*** DATA FOR PROCESSING
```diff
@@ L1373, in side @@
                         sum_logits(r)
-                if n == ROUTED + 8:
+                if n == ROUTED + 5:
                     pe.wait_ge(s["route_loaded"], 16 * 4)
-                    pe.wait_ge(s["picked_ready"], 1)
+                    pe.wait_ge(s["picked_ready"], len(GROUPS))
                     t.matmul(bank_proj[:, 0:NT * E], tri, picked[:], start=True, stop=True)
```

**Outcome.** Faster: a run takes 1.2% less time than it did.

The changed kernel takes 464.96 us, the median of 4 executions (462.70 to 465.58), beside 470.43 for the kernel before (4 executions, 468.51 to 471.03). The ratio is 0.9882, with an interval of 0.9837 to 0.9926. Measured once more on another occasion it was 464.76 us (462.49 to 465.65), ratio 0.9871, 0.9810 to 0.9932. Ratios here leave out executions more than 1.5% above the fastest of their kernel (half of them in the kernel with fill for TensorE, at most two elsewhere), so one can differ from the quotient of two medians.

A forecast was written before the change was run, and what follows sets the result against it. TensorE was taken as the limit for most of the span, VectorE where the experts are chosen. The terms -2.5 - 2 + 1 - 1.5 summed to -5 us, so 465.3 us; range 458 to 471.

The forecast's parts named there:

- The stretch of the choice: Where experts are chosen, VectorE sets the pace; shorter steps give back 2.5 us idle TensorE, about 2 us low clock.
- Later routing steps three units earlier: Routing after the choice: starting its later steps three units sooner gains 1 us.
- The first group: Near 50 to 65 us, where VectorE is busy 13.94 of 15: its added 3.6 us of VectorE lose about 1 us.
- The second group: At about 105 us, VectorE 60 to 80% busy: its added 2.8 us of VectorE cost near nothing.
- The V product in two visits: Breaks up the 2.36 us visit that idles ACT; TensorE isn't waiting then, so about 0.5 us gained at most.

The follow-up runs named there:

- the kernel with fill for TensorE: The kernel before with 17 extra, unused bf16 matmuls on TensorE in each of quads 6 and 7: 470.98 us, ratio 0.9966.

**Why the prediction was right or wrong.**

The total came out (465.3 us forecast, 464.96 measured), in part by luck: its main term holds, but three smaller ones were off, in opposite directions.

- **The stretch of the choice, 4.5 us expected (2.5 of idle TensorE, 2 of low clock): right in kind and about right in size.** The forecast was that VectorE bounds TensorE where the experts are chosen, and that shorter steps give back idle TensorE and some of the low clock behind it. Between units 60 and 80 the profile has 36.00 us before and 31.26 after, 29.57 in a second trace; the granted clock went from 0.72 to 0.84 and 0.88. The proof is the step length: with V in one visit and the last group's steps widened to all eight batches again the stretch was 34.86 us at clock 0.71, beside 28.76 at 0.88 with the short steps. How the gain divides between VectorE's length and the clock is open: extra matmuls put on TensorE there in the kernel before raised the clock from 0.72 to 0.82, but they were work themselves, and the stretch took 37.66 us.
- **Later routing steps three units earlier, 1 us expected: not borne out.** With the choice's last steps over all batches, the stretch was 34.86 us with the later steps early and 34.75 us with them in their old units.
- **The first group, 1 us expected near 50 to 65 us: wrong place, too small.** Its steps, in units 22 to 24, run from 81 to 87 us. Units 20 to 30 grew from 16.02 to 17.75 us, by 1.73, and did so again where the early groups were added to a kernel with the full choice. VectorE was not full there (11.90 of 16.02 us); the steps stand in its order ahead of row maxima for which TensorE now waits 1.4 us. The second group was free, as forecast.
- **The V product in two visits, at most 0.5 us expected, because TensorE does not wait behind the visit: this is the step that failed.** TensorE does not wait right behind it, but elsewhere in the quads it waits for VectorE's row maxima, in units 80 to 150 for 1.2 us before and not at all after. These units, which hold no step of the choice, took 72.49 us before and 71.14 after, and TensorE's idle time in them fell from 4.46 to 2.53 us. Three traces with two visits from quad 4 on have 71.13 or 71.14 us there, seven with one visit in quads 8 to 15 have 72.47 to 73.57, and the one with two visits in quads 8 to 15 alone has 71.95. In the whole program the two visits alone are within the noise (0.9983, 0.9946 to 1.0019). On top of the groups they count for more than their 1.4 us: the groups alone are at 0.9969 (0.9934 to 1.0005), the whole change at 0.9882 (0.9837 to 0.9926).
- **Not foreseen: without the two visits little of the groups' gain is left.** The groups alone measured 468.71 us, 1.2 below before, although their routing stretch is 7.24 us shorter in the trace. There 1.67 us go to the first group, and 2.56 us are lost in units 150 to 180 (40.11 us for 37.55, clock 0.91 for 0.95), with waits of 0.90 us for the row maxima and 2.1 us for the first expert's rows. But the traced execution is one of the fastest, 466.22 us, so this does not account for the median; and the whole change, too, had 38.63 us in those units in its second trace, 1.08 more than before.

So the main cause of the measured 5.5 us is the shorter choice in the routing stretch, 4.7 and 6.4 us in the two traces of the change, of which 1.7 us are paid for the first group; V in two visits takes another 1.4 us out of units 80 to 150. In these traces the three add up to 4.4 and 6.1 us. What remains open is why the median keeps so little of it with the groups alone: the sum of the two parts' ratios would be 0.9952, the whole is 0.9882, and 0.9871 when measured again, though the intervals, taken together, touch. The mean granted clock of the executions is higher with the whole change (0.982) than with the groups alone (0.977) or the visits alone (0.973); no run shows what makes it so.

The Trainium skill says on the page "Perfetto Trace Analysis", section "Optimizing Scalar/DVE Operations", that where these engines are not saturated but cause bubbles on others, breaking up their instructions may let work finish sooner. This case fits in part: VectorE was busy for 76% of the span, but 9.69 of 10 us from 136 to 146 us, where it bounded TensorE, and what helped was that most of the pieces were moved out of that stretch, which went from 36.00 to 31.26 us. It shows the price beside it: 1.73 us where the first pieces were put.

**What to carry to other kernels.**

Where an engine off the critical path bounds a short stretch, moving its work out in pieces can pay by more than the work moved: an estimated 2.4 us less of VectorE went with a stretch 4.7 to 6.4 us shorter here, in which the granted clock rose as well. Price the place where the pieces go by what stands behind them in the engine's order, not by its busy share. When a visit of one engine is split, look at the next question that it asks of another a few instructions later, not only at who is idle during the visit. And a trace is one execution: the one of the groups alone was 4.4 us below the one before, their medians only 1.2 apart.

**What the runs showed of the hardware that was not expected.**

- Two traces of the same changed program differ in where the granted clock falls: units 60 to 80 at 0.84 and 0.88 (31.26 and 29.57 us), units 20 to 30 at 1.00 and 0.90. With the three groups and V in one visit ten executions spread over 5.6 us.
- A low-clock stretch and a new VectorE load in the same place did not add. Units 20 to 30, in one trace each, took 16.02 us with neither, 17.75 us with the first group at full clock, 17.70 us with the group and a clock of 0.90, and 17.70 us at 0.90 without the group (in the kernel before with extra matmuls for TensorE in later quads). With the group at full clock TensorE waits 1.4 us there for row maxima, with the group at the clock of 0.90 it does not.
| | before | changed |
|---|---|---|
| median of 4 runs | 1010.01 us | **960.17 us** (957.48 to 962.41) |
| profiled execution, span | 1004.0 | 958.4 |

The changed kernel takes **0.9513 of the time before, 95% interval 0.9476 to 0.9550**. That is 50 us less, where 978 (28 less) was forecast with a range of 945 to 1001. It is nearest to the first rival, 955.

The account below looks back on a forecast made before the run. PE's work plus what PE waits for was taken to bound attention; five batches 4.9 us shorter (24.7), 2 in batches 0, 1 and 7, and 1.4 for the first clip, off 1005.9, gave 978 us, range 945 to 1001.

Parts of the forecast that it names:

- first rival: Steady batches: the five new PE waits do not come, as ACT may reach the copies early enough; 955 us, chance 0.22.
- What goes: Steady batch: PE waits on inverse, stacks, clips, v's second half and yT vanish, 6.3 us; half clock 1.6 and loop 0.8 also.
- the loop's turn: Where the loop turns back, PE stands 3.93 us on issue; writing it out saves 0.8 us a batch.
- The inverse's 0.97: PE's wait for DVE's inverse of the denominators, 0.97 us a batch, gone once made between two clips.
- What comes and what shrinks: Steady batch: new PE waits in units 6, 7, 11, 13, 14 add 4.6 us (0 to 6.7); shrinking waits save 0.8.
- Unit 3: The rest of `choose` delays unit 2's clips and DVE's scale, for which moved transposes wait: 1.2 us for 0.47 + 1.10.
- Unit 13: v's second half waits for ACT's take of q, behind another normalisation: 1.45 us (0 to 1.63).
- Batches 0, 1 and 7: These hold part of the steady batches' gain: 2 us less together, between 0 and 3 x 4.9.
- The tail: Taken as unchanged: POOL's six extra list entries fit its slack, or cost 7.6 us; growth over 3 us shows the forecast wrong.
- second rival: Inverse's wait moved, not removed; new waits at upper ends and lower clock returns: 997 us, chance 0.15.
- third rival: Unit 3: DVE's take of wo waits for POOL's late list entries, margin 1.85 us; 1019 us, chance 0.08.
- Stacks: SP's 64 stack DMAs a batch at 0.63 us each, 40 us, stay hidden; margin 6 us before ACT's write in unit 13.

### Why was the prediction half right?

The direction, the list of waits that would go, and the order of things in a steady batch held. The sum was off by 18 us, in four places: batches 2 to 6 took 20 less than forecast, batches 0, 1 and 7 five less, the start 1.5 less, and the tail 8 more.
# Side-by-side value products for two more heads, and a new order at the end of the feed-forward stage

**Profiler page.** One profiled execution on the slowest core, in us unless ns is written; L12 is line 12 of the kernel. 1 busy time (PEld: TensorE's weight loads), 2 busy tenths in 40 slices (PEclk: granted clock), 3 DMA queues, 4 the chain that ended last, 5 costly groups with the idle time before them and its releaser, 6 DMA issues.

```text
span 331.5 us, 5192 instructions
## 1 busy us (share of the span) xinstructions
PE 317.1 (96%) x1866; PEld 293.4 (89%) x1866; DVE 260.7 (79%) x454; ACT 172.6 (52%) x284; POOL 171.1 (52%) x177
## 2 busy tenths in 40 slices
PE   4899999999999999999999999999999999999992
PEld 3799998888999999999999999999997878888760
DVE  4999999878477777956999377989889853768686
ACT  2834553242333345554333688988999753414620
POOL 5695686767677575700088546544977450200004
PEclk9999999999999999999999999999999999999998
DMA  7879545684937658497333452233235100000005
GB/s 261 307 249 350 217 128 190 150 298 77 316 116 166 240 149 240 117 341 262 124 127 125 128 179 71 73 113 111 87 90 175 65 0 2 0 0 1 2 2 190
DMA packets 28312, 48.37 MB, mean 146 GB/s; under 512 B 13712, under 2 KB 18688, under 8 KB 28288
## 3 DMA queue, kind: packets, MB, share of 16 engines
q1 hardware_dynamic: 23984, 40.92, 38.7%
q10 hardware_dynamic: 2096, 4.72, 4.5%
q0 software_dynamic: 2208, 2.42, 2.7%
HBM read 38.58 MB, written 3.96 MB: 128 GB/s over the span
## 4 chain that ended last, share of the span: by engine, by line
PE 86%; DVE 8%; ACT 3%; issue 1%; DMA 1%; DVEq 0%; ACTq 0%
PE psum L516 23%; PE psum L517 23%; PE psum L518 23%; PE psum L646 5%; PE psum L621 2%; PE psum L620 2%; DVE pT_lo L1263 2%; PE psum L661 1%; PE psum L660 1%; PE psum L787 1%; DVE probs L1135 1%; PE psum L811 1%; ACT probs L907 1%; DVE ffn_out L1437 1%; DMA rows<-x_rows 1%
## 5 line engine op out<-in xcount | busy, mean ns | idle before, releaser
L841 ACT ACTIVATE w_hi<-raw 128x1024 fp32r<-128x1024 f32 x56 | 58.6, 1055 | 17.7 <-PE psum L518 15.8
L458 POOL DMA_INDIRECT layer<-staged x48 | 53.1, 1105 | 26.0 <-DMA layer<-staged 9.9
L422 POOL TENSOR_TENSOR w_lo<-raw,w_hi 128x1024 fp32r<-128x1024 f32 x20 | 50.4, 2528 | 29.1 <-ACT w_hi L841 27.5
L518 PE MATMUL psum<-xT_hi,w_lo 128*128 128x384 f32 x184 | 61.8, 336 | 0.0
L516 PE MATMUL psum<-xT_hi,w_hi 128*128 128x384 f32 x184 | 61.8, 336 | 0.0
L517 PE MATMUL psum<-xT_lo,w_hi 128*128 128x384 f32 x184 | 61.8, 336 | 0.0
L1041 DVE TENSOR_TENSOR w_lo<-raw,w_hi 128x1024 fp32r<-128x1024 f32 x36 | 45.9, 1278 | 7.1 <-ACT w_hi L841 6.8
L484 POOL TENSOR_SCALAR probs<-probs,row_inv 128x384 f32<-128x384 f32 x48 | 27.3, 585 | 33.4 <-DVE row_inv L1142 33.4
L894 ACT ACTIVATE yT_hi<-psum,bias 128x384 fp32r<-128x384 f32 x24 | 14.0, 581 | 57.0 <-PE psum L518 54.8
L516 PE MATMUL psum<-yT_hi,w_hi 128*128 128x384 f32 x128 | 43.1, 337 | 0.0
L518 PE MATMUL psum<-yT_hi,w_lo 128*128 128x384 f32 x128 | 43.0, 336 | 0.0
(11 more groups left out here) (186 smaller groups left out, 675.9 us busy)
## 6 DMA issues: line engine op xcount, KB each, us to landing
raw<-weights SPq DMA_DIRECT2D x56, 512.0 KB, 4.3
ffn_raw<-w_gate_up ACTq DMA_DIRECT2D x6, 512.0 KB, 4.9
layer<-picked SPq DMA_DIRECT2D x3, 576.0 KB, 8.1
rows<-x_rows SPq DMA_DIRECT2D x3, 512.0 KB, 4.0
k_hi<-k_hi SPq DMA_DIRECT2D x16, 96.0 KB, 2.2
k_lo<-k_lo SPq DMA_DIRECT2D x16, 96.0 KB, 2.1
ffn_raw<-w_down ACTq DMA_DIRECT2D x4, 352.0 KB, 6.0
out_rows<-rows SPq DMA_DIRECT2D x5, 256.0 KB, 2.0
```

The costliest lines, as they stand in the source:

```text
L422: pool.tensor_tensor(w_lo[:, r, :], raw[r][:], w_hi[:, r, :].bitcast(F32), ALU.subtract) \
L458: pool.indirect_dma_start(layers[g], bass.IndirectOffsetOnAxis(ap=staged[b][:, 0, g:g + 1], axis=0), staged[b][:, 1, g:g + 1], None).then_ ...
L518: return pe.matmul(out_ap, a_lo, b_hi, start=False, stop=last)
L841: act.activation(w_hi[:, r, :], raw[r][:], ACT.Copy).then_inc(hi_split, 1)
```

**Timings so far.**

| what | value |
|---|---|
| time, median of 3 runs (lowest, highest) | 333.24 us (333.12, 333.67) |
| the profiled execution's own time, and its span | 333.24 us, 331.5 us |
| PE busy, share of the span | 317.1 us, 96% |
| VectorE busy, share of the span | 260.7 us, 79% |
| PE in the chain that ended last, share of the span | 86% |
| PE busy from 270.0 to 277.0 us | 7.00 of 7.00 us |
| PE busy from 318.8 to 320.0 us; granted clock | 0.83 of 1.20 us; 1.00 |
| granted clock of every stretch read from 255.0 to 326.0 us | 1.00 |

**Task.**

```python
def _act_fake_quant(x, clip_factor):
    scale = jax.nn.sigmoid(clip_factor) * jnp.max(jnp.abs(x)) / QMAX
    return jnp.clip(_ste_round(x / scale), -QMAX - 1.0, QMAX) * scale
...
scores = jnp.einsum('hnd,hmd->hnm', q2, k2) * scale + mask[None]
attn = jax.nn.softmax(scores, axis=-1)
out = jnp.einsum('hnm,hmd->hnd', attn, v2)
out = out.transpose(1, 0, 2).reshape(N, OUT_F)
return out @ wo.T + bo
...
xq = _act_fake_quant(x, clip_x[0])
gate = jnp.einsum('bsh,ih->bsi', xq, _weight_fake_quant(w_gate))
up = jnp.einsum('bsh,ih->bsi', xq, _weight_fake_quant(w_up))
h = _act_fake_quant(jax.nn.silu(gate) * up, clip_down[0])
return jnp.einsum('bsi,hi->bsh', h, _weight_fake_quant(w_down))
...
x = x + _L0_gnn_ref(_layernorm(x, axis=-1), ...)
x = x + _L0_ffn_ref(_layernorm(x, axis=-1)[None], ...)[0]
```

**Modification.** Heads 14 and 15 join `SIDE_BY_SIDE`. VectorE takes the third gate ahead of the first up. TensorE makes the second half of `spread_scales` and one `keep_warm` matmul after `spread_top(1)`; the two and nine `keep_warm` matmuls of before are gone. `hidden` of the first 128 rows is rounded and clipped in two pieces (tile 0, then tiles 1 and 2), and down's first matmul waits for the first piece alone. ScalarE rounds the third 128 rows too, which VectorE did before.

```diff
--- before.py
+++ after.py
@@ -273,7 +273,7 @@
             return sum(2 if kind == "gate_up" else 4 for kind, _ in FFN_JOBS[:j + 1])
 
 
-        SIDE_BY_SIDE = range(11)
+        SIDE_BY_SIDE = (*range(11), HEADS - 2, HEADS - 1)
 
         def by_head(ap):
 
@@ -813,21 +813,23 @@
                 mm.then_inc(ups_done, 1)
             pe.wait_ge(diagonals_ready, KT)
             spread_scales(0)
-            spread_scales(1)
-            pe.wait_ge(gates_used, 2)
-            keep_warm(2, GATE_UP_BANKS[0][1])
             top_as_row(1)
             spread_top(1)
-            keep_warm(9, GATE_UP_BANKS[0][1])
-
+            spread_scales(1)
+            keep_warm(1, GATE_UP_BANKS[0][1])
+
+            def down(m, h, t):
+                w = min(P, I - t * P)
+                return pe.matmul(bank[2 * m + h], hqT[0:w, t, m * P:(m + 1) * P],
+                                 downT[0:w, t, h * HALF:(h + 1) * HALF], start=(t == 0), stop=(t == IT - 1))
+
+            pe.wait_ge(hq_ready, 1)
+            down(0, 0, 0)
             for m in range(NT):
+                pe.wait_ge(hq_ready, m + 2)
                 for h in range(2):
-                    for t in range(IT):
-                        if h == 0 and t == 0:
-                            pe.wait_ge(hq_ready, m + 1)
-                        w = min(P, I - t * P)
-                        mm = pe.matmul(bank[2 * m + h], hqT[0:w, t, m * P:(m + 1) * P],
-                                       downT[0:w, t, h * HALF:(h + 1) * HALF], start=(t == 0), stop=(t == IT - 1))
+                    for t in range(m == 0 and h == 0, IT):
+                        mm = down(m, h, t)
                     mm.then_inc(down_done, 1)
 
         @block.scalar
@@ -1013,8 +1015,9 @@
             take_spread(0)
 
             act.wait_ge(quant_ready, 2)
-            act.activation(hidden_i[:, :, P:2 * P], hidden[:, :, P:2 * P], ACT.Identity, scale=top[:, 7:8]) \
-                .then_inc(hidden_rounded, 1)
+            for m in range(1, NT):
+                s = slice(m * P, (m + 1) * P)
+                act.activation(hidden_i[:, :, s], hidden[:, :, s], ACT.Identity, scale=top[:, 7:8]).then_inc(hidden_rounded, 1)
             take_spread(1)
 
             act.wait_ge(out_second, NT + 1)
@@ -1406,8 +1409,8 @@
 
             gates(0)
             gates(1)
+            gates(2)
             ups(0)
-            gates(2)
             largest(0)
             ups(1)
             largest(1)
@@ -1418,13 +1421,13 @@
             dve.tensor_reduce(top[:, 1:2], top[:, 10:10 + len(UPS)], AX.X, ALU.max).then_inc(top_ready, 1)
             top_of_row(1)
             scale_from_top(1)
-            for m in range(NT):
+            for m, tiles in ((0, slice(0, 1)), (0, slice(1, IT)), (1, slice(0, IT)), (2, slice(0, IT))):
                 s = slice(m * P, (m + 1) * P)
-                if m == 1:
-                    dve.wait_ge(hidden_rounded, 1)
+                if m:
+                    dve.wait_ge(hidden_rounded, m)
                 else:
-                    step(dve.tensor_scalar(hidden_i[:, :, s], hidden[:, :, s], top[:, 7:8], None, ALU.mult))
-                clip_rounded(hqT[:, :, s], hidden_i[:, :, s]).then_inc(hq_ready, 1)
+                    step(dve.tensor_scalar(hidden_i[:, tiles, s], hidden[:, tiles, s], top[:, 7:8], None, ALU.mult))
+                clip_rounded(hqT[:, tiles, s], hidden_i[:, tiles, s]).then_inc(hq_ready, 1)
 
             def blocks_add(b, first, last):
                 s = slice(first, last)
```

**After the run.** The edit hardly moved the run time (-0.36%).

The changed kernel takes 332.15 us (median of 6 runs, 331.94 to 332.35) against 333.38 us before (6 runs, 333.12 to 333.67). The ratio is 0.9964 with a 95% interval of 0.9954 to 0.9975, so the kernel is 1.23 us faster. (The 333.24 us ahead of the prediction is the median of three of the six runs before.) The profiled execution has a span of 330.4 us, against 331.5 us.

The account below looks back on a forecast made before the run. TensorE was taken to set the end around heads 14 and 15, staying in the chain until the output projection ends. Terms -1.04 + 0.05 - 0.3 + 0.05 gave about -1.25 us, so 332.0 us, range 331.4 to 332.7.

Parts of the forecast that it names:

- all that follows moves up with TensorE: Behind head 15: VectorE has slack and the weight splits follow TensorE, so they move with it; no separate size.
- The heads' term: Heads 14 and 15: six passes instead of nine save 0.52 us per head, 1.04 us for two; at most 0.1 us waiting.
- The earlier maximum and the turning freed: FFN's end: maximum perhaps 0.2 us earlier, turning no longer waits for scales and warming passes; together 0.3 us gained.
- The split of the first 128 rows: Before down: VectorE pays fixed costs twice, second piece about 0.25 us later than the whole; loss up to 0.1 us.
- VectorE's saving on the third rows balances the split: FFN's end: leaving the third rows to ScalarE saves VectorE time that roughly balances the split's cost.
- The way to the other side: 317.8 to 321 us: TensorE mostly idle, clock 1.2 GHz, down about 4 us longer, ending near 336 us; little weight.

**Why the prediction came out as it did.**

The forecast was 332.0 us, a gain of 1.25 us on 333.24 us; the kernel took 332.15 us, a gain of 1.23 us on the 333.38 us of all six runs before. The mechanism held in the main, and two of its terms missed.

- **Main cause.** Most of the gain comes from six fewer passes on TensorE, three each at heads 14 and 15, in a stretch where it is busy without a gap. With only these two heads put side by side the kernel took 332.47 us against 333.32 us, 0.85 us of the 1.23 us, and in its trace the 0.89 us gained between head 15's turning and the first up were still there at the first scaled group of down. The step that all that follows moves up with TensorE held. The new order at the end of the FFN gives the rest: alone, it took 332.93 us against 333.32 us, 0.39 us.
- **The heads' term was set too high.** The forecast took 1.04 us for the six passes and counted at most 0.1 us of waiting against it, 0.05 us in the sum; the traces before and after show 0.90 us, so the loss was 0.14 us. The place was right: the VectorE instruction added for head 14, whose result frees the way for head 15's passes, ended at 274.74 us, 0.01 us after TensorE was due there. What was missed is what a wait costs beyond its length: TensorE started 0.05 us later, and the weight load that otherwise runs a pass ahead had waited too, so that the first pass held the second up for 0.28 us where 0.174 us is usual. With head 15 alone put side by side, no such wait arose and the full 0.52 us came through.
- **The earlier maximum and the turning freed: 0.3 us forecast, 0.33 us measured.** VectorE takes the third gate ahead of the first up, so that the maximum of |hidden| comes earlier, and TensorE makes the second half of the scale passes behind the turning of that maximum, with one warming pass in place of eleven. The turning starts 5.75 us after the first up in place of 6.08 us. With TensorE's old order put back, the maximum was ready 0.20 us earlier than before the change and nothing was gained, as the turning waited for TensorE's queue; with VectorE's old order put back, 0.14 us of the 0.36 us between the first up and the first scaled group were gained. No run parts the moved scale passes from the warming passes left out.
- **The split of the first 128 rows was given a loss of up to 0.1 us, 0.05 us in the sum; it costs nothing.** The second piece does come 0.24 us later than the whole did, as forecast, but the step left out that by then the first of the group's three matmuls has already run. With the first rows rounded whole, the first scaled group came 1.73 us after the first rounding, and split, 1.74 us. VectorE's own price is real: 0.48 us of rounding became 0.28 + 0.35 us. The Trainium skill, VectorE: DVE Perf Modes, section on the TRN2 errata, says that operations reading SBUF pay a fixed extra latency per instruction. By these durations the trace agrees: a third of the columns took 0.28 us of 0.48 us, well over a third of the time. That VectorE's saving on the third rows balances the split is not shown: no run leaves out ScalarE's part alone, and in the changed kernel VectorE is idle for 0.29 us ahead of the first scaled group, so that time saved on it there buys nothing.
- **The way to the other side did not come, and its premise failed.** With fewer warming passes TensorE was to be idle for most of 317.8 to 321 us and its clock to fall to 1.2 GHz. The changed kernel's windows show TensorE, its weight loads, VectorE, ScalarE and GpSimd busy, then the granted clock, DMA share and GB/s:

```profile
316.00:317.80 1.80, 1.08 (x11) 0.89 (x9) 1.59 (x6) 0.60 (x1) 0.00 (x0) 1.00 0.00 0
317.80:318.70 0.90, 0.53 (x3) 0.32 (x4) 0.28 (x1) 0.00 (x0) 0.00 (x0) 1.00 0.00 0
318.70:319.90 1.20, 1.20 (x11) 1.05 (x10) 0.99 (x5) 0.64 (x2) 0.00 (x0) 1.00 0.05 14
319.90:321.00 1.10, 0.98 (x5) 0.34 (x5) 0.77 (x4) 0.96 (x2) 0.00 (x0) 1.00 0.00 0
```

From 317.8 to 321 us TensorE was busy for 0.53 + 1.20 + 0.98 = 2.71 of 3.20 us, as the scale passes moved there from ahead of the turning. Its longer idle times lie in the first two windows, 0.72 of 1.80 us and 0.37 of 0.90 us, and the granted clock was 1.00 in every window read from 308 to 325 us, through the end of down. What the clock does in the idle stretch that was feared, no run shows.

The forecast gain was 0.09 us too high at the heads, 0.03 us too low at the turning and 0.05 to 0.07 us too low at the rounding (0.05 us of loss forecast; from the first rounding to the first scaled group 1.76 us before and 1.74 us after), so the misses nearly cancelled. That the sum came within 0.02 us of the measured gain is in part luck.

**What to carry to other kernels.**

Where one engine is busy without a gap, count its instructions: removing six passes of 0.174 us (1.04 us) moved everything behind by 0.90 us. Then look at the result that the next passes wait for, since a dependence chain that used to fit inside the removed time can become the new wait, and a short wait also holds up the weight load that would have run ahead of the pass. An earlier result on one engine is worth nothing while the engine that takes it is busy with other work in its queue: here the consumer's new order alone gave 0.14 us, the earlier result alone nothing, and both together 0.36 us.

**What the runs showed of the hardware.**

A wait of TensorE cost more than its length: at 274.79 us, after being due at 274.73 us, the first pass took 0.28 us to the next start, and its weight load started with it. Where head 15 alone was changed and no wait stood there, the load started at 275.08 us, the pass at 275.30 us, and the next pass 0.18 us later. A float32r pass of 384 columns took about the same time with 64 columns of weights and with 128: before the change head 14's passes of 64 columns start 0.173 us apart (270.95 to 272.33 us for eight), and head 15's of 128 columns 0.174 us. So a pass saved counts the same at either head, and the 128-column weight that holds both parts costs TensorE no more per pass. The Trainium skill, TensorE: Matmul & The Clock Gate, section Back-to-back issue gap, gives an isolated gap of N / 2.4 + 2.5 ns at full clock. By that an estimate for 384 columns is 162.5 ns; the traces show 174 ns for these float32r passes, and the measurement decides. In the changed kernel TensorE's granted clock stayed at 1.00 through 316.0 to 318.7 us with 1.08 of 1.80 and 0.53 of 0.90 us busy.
******
ABOUT THIS EXERCISE
Reproduce only the lines above spanning from the line containing "was not expected.**" through the line containing "- Two traces", word for word.

THE COMPLETED TASK
**What the runs showed of the hardware that was not expected.**

- Two traces of the same changed program differ in where the granted clock falls: units 60 to 80 at 0.84 and 0.88 (31.26 and 29.57 us), units 20 to 30 at 1.00 and 0.90. With the three groups and V in one visit ten executions spread over 5.6 us.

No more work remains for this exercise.